ALVES2, Ana Paula Xavier; BRITO², Aline Carneiro Brito; BRANDÃO3, Pierre Soares.

 

1Produção científica da disciplina de Gerontologia,

2Acadêmica do Curso de Serviço Social do CEULP/ULBRA,

3Mestre em Gerontologia e Professor do Curso de Serviço Social do CEULP/ULBRA.

 

XI Exposição de Produções e Relatos de Experiências em Serviço Social do CEULP/ULBRA

 

 

RESUMO: O envelhecimento é algo inevitável em nossas vidas, muitos indivíduos procuram retardar essa fase da vida por meio de cirurgias plásticas e até mesmo atitudes mais joviais devido à crença que esta etapa significa ser incapaz se tornando apenas um peso para a sociedade e família. Sendo assim, este presente trabalho irá mostrar as possibilidades de envelhecer com qualidade de vida, o qual para se chegar, possuímos meios já garantidos por lei, além dos fatores psicossociais e socioculturais. Ao decorrer do exposto iremos fazer estudos do Estatuto do Idoso e alguns referenciais bibliográficos para melhor explicitar os fatores que influenciam para a efetividade de uma boa qualidade de vida.

 

PALAVRAS-CHAVE: Idoso. Qualidade de vida. Estatuto do Idoso.

 

INTRODUÇÃO: A boa qualidade de vida física, mental e social, é algo desejável para se mantiver o potencial de realização e desenvolvimento nesta fase da vida. Atividades saudáveis contribuem para a efetivação e garantia desta qualidade de vida entre eles: alimentação balanceada pratica de exercícios físicos, inserção sociocultural, atividades ocupacionais que lhes proporcionam prazer em realiza-las, relaxamento. Um bom envelhecimento é muito mais que só a ausência de doenças e manutenção da capacidade funcional (fatores biológicos).

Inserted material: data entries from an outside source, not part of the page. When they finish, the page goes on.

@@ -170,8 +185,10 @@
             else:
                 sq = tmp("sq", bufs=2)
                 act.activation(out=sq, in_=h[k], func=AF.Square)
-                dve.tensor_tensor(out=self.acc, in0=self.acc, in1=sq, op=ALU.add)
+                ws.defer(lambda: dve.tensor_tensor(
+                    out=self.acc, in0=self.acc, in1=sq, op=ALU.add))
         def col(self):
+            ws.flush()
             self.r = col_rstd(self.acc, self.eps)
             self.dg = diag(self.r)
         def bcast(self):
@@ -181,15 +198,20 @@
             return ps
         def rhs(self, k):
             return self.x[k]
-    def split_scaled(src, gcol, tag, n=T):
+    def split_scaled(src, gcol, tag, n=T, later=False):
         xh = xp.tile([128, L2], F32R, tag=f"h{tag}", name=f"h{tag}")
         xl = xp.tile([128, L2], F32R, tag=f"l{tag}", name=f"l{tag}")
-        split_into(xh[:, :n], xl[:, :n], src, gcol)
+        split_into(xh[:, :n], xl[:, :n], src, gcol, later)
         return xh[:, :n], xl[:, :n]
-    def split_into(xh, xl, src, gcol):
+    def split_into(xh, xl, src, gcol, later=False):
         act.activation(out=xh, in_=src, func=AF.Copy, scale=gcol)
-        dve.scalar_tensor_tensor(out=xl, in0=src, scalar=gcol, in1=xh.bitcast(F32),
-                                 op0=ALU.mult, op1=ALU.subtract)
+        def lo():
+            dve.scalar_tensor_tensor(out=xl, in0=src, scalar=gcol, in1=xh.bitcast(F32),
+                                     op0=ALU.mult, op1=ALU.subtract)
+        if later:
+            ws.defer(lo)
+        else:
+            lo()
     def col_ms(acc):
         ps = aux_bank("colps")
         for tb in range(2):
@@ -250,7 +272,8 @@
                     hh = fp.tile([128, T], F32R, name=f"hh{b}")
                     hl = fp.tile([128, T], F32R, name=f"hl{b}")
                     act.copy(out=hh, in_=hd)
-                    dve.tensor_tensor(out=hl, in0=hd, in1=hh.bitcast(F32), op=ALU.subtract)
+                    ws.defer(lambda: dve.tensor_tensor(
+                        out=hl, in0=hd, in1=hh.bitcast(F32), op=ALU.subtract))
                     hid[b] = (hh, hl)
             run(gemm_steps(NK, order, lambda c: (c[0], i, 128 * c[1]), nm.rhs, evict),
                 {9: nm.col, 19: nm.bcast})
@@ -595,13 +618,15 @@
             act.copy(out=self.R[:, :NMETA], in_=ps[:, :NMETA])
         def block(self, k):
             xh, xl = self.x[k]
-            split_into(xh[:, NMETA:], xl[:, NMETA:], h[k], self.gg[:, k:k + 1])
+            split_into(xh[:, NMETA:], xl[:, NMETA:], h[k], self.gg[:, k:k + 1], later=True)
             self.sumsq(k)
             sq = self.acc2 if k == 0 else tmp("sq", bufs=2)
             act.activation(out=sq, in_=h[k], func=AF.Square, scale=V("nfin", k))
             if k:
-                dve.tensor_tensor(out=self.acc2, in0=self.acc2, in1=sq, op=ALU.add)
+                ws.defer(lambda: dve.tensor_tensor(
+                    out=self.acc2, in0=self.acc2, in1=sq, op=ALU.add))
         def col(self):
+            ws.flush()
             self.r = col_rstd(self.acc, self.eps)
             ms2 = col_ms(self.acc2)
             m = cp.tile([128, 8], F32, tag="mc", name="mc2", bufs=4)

A longevidade com qualidade de vida é uma busca incessante em todas as etapas de nossas vidas, este conceito surge como paradigmas para que as politicas publicas ampliem sua atenção para a efetivação deste.

 

 

MATERIAIS E MÉTODOS: Trata-se de uma pesquisa pura, com objetivo metodológico exploratório e abordagem qualitativa. Para alcançar o objetivo geral foi utilizado o procedimento bibliográfico com busca em livros, revistas (impressas e digitais), além do procedimento documental na utilização da Lei nº 10.741, de 1º de outubro de 2003, popularmente conhecida como Estatuto do Idoso – EI (BRASIL, 2003).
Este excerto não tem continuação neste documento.